James Grover Thurber
(1894-1961)
One of the foremost and most celebrated American humourists of the twentieth century, James Thurber rose to prominence as a writer and cartoonist in the early years of The New Yorker. The simple line of his cartoons, often portraying a wife’s frustration with their meek husband, became an iconic feature of The New Yorker, and with the humour and wit of his writings in stories such as The Secret Life of Walter Mitty and The Dog That Bit People, James Thurber developed into a distinguished author, playwright and one of the greatest of the modern American storytellers.
James Grover Thurber was born on 8 December 1894 in Columbus, Ohio, to Charles Leander Thurber and Mary Agnes (neé Fisher). He was the middle child with an older brother, William, and a younger brother, Robert. During Thurber’s childhood, the family was forced to move often on account of his father’s frequent job changes as a civil clerk. When James Thurber was seven years old, the family was living near Washington D.C.

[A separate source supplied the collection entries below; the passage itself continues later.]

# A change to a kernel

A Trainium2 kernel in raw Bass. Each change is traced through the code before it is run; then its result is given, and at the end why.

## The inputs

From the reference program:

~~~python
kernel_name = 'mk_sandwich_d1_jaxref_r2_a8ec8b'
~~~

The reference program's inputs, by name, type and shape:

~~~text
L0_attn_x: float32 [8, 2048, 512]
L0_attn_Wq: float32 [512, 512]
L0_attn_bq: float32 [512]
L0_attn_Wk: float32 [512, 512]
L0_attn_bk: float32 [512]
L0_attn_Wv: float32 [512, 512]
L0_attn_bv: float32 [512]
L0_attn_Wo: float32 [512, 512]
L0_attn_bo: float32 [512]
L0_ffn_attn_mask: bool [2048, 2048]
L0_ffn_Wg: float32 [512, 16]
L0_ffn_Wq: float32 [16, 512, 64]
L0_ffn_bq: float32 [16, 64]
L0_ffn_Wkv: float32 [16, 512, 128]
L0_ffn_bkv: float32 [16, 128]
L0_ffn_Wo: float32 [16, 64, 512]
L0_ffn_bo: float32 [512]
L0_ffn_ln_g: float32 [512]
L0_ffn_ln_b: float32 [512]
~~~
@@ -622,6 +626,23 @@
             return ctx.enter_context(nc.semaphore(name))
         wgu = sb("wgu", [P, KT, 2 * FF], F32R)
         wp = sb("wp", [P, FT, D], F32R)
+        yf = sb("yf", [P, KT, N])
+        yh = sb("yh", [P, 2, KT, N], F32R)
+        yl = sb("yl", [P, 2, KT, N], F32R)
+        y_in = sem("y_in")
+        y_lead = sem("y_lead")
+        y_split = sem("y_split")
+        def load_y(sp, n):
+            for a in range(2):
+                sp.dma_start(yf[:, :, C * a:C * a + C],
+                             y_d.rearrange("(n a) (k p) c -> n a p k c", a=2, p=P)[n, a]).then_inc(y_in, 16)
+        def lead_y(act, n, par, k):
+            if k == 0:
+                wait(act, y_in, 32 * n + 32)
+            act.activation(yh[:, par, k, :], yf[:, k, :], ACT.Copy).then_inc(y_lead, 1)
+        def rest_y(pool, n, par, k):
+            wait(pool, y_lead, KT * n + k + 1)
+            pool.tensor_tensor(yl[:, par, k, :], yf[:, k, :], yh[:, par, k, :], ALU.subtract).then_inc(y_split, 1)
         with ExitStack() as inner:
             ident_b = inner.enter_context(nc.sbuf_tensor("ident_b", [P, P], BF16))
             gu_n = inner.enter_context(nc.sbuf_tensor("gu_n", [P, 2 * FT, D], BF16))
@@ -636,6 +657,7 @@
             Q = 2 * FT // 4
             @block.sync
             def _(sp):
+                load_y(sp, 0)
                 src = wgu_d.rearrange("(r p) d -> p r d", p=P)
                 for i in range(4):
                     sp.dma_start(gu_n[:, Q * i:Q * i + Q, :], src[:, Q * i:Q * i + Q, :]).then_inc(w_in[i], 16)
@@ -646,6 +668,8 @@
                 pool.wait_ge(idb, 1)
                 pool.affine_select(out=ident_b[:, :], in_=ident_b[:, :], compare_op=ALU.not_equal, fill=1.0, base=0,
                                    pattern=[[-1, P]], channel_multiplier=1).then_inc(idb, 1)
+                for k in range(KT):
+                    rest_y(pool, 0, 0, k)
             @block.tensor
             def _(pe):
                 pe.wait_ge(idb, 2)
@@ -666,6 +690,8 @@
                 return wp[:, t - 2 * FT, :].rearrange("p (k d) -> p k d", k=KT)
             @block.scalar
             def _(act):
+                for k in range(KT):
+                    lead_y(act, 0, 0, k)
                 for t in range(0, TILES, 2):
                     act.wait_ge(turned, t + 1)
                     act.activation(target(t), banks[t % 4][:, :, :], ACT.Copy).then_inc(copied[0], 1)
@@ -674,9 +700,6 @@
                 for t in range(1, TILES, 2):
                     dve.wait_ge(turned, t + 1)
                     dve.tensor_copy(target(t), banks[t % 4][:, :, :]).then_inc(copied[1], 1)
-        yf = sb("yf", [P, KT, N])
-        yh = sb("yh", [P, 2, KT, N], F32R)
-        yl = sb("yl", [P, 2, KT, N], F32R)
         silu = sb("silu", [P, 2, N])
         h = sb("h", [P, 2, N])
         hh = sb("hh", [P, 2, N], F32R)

while Charles Thurber was working as a secretary for a congressman. While playing in the garden with his two brothers, James Thurber was accidently shot with a toy arrow, permanently blinding him in his left eye. The eye was replaced with a prosthetic and he would be plagued with issues with sight in his remaining eye for the rest of his life. Shortly thereafter, the family returned to Columbus and James Thurber attended Sullivant Elementary and Douglas Junior High School, before graduating from East High School in 1913. He attended Ohio State University from 1913 to 1918, where he wrote for the college paper, The Lantern, and was editor-in-chief of the magazine The Sun Dial. He left OSU without a degree as his partial blindness prevented him from completing a Reserve Officers’ Training Corps program required for graduation.
After college, James Thurber worked variously as a clerk in Washington D.C and at the American Embassy in Paris, before returning to Columbus in 1930 as a reporter for The Columbus Dispatch. During this time back in Columbus, he met his first wife, Althea Adams, and they were married in 1922. In 1925, the couple moved to Paris, where Thurber worked on the Paris edition of the Chicago Tribune. They returned to the US the following year, moving to New York where Thurber took up a role as a reporter for the Evening Post. While in New York, the author E. B. White, with whom Thurber would collaborate on this first book, Is Sex Necessary (1929), introduced him to Harold Ross, editor of The New Yorker, which had begun in 1927. Thurber joined the editorial staff of The New Yorker in 1929 as a writer and, from 1931 began drawing cartoons too. Though he left The New Yorker’s staff in 1935, he would continue to contribute drawings and cartoons for years despite his deteriorating eyesight. Some of this most famous tales and cartoons includes ‘The Night the Ghost Got In,’ ‘The Dog That Bit People,’ and ‘The Unicorn in the Garden.’ A great dog-lover, Thurber’s drawings regularly featured dogs and these became some of his most beloved images.
In 1939, he published what is regarded as one of his most famous works, the short story, The Secret Life of Walter Mitty. In 1947, it was adapted into a movie starring Danny Kaye, Virginia Mayo and Boris Karloff (it would later be remade in 2013), and is considered today as one of the greatest short stories of the twentieth century. In 1940, along with a friend from college, James Thurber wrote a stage play called The Male Animal. The show became a Broadway hit and in 1942 was adapted into a movie starring Henry Fonda and Olivia de Havilland. In 1945, he wrote The Thurber Carnival, which was adapted into a play, A Thurber Carnival, in 1960. Thurber portrayed himself in 88 performances and won a Tony award for the adapted script.
Though the final twenty years of his life featured consistent professional success – he wrote over a dozen more books, such as My World and Welcome To It (1942), Many Moons (1943), Further Fables for Our Time (1956) and The Years with Ross (1959) – they were marked by his rapidly diminishing eyesight. Thurber used a magnifying device and large sheets of paper to continue drawing cartoons until, in 1951, his almost total blindness forced him to stop completely. His later writings were all conceived in his head and then dictated. In 1961, he suffered a blood clot on his brain and despite a successful surgery, he died due to complications from pneumonia on 2 November 1961. He was survived by his second wife, Helen (neé Wismer), whom he had married in 1935, shortly after his divorce from Althea. He had one daughter, Rosemary Thurber, from his first marriage.